A Chinese Word Segmentation search tool under asp.net, asp.net Word Segmentation
Jieba is a retrieval library in python. Someone transplanted this library to the asp.net platform, which can completely replace the combination of lucene.net and pangu word segmentation.
I wrote this because I was asked during the interview yesterday about how to search for keywords on the website? I am talking about SQL fuzzy query, SQL statement optimization, and cache. I have been familiar with keyword word segmentation before, but there is no mature word segmentation search library on the. net platform. Unlike lucene in java, although it is also transplanted to. net, the update is slow. When I learned python, I noticed the python word segmentation search and the word cloud. I thought there was no python word segmentation retrieval library to be transplanted. net, check the python jieba library and try to port it!
Original article Introduction: jieba Chinese word segmentation. NET version: jieba. NET
On the. NET platform, the common word segmentation component is pangu, but it has not been updated for a long time. The most obvious thing is the built-in dictionary. The jieba dictionary has 0.5 million entries, while the pangu dictionary is 0.17 million, which will produce different word segmentation effects. In addition, for Unlogged words, jieba uses the HMM Model Based on the Chinese character tokenization capability and uses the Viterbi algorithm. The effect looks good.

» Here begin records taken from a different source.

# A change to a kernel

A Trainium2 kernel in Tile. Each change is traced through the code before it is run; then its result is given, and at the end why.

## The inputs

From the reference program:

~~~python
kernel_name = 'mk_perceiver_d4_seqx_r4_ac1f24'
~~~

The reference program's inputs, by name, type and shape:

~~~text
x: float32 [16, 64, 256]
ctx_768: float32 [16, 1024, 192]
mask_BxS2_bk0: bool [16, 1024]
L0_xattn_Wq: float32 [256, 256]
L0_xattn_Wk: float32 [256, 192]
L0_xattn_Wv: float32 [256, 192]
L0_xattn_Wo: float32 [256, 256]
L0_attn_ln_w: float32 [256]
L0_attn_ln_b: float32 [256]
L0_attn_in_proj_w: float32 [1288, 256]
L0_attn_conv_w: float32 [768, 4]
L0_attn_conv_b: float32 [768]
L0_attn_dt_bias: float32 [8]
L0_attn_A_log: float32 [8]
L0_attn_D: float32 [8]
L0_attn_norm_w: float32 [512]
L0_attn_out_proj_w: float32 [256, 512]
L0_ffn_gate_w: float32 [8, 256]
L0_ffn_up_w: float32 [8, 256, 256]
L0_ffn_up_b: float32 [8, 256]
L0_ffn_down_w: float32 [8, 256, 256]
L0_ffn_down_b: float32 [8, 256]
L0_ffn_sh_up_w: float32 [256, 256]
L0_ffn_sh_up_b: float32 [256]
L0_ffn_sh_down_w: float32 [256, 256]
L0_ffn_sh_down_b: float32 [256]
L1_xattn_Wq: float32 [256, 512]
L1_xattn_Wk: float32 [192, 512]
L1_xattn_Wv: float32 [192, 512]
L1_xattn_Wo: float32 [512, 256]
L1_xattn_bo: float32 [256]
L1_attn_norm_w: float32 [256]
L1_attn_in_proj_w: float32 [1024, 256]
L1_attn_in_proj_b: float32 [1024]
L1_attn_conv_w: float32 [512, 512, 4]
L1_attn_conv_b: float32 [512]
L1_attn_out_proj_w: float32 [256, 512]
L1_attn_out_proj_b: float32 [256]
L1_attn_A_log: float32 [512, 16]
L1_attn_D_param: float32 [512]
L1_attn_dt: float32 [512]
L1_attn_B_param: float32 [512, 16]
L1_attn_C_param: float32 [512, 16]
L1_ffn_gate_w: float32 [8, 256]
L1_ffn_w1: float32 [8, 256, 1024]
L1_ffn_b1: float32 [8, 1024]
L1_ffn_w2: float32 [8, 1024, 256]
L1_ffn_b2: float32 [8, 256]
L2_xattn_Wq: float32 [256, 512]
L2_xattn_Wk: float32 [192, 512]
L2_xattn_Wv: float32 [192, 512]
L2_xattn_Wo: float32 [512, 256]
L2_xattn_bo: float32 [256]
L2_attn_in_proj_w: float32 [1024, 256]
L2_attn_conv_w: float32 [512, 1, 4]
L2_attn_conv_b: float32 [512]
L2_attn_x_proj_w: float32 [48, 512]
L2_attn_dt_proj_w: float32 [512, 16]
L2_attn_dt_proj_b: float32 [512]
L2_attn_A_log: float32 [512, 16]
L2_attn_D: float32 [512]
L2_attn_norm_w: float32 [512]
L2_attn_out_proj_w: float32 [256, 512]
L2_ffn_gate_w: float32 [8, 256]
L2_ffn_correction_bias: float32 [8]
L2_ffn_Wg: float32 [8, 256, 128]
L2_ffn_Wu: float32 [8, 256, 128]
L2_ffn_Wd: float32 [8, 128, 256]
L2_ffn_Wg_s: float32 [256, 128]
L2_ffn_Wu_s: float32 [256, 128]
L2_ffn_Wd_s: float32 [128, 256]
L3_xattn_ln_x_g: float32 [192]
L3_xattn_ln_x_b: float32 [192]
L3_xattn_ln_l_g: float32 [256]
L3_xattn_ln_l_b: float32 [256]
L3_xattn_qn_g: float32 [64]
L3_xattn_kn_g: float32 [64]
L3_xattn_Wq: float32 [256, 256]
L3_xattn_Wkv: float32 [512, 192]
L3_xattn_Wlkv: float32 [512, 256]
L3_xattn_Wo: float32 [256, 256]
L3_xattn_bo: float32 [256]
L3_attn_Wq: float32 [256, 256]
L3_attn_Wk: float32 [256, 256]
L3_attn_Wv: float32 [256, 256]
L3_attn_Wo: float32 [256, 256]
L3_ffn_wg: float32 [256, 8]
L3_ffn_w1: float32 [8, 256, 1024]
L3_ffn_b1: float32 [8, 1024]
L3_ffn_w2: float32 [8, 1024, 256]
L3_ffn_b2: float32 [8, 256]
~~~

Code address github: https://github.com/anderscui/jieba.NET
You can search and download the file directly in the nuget Package Manager of VS2013:
Some people in the comments said that it would be nice to tell the MIIT virgins about the installation of 24-port switches and other technical devices each month after their subordinate departments, I tested it myself:
Var segmenter = new JiebaSegmenter (); Console. writeLine ("original retrieval statement: after passing through the subordinate departments each month, the MIIT virgin officer shall personally inform 24-port switches and other technical devices for installation"); var segments1 = segmenter. cut ("the Ministry of Industry and Information Technology (MIIT) officer should personally explain the installation of 24 ports of switches and other technical devices through subordinate departments every month", cutAll: true); Console. writeLine ("[full mode]: {0}", string. join ("/", segments1); var segments2 = segmenter. cut. writeLine ("[exact mode]: {0}", string. join ("/", segments2); var segments3 = segmenter. cut. writeLine ("[New Word Recognition]: {0}", string. join ("/", segments3); var segments4 = segmenter. cutForSearch. writeLine ("[Search Engine mode]: {0}", string. join ("/", segments4); var segments5 = segmenter. cut. writeLine ("[eliminate ambiguity]: {0}", string. join ("/", segments5); Console. read ();
Running result:
Good, except for the full mode, the rest can satisfy the order we read.